Another important move in terms of the Bufete’s investor relations story was its purchase of Chilean construction company Ovalle Moore last August. A CS First Boston analyst points out that Chile has been ‘going great guns’ for several years. An estimated $42 bn will be invested in Chilean infrastructure over the next decade, and Ovalle has provided Bufete with significant new business over the last year.
Another foreign foothold is an equity partnership with MW Kellogg Co, a subsidiary of Dresser Industries and owner of 21 per cent of Bufete. The relationship goes back more than 20 years and was formalised in 1989. Since the Mexican crisis, Kellogg has been leasing some of Bufete’s 1,800 engineers, benefiting from cheap labour costs and brightening Bufete’s revenue stream.
Armed with the strong Bufete story, Georgeson organised three conference calls with analysts in first-half 1995, talking about earnings and new contracts. ‘Everything in Mexico got painted with the same brush,’ Zambelli comments. ‘But Bufete was different, and it communicated better than the average Mexican company – with more than adequate disclosure and responsiveness to analysts’ questions.’
One analyst at a leading investment bank says Bufete’s recent campaign was an exception in Mexican IR: ‘Most Mexican companies make analysts mad in terms of communications. They don’t return phone calls and their disclosure is less than adequate. But Bufete did a good job.’

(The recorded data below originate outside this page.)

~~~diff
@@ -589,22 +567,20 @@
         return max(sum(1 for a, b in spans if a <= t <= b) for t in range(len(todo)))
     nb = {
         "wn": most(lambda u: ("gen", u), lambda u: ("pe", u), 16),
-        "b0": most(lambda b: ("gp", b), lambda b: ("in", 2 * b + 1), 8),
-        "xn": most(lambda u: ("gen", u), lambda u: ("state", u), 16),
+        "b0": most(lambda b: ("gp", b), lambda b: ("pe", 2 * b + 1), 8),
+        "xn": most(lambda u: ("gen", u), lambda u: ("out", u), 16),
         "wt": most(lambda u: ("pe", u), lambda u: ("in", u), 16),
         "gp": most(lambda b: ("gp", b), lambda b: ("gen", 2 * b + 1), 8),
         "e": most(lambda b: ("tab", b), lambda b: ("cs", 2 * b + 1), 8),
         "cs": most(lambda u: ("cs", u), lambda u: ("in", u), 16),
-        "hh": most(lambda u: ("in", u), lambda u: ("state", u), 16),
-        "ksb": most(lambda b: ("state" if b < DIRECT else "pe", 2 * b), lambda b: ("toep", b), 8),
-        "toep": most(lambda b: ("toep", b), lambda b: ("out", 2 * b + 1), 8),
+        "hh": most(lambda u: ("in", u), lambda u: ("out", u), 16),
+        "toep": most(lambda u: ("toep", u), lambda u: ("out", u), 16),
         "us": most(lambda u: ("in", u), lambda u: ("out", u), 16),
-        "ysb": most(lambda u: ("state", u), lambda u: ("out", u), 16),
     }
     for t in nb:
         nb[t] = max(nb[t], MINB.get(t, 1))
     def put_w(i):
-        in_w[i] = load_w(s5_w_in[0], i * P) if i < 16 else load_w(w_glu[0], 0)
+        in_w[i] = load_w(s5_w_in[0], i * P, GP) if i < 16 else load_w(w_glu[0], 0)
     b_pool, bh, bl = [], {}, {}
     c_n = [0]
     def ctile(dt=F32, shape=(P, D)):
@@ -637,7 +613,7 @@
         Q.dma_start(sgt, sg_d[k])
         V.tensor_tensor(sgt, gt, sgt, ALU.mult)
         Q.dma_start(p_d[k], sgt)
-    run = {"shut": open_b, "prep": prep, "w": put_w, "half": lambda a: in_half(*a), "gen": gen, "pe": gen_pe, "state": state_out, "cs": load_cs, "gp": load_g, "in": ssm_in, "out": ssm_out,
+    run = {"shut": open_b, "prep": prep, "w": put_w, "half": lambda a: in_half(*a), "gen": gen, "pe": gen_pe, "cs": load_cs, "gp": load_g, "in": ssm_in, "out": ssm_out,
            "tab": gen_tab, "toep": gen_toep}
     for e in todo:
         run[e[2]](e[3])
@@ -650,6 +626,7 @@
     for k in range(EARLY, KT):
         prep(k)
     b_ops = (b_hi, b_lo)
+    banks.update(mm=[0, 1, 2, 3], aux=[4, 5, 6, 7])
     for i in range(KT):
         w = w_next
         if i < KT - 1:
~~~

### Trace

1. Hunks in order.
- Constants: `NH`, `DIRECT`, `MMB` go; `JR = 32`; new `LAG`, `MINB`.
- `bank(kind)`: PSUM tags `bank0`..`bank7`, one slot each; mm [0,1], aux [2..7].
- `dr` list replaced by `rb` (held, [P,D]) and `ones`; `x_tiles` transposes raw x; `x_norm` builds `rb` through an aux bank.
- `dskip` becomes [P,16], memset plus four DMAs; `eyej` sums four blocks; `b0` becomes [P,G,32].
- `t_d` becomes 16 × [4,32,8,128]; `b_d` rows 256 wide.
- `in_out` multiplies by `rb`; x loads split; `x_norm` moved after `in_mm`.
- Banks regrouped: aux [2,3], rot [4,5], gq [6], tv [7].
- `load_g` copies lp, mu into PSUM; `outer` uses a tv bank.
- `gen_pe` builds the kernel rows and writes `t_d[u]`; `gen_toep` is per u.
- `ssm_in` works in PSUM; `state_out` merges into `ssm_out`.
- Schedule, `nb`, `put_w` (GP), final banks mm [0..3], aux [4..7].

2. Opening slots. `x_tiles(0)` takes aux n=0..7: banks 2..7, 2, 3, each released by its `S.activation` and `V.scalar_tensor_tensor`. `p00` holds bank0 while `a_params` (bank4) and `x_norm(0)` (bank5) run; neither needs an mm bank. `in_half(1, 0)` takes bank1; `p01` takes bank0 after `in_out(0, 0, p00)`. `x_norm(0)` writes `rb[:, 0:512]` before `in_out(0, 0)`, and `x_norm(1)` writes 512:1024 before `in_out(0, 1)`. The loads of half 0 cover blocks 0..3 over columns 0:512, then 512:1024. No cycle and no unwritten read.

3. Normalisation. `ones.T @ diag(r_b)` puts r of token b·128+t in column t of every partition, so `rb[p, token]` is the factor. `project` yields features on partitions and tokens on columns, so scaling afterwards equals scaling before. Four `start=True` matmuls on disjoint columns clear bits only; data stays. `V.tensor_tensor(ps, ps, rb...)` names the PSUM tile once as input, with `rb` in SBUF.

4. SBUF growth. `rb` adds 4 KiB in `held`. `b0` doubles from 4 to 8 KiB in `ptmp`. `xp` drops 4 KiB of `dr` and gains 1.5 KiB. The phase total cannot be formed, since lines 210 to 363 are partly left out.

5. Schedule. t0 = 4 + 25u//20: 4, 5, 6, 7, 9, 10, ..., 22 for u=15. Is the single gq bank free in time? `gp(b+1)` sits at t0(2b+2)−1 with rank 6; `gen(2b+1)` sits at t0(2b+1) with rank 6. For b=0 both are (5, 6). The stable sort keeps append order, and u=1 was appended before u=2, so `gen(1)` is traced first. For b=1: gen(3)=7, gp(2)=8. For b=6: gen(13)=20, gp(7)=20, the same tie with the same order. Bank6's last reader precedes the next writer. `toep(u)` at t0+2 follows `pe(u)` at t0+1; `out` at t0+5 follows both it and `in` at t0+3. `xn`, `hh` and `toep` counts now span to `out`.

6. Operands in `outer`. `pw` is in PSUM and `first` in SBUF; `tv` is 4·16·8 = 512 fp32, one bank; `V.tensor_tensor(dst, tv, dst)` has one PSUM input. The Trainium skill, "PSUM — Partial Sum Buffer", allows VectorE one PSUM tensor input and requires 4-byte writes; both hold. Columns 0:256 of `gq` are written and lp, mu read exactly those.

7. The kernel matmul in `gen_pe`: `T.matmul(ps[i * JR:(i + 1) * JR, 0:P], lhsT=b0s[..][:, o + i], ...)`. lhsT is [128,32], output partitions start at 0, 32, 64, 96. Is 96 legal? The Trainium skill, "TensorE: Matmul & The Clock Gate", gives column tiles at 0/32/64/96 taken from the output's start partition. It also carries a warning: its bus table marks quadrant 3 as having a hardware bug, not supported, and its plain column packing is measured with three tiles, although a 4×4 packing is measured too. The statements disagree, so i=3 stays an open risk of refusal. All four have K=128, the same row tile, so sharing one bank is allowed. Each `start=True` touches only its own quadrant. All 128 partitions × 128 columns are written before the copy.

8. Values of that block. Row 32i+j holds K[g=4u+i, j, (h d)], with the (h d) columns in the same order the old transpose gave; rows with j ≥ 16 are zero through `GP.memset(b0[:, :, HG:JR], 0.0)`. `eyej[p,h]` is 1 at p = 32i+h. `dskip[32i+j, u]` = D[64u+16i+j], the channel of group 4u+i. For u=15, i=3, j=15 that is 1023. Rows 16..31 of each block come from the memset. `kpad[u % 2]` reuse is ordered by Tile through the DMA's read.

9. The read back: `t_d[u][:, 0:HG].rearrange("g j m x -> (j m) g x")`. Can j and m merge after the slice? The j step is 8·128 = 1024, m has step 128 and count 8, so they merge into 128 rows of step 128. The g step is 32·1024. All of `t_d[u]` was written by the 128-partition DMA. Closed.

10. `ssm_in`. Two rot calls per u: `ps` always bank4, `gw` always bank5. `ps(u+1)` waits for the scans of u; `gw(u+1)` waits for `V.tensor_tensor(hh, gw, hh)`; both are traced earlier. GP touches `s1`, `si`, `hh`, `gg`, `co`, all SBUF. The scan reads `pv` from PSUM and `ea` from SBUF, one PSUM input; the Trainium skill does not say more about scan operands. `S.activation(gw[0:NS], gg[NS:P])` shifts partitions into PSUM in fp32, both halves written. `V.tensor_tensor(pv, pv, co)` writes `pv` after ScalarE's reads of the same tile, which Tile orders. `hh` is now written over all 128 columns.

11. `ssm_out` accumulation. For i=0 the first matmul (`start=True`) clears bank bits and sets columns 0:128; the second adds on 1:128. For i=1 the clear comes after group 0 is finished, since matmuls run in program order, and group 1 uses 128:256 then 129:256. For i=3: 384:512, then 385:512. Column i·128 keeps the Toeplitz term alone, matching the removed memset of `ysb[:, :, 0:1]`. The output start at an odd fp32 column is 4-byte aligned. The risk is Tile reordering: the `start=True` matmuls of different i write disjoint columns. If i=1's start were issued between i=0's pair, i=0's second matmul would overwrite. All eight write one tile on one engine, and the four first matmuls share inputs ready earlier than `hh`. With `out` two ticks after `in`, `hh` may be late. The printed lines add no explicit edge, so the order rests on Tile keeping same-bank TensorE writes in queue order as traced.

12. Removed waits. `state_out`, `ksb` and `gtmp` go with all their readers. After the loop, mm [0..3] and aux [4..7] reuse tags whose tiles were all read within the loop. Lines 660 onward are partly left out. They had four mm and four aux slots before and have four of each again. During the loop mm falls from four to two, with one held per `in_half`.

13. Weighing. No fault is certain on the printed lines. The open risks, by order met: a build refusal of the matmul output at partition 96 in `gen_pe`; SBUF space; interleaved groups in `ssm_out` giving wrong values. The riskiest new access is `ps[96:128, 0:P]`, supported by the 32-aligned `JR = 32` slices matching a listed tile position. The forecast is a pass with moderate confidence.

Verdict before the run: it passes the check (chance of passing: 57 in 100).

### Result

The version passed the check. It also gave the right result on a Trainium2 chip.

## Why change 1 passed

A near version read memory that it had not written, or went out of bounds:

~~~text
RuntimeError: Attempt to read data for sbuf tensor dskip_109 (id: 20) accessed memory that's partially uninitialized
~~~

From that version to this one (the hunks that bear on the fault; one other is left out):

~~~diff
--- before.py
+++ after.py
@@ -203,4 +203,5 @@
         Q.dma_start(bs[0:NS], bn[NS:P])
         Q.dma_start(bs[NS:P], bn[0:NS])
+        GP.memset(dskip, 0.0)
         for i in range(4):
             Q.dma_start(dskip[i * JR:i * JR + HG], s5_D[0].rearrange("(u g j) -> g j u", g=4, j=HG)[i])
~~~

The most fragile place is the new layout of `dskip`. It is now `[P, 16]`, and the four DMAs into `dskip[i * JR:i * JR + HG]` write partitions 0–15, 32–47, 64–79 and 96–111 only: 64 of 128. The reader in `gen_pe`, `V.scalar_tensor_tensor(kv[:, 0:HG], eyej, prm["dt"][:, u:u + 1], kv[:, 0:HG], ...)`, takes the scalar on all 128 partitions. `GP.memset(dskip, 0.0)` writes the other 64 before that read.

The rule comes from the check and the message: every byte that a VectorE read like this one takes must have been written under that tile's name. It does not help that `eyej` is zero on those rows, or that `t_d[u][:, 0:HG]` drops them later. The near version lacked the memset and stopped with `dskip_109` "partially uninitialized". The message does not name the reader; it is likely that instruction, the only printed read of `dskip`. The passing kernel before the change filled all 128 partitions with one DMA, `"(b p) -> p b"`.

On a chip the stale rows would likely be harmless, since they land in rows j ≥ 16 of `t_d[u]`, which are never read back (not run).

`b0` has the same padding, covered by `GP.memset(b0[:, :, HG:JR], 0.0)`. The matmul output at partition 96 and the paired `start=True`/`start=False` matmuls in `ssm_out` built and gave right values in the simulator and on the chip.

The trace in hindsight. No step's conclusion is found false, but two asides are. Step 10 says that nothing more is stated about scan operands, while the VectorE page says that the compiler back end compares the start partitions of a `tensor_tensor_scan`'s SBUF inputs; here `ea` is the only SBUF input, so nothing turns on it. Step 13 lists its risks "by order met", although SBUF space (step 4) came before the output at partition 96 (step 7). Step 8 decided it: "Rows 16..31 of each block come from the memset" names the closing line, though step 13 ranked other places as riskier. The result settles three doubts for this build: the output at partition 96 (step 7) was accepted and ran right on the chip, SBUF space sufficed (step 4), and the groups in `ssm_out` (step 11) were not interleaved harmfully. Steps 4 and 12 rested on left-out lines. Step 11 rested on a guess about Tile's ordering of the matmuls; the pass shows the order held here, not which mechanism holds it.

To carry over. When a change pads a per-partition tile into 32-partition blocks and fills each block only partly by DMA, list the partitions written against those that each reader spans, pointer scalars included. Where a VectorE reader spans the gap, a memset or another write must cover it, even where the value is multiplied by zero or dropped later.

According to Stuart Sugarman, senior vice president at Marleau, Lemire USA, and one of the top Mexican market analysts in the US, many of Mexico’s major industrials are trading at reasonable levels – if the investor is comfortable with the currency story. ‘There are demands for infrastructure build-out, although Mexico’s problem this year is inflation and some of the expected early spending will not occur at the same levels,’ says Sugarman. ‘Long-term, Mexico will come back.’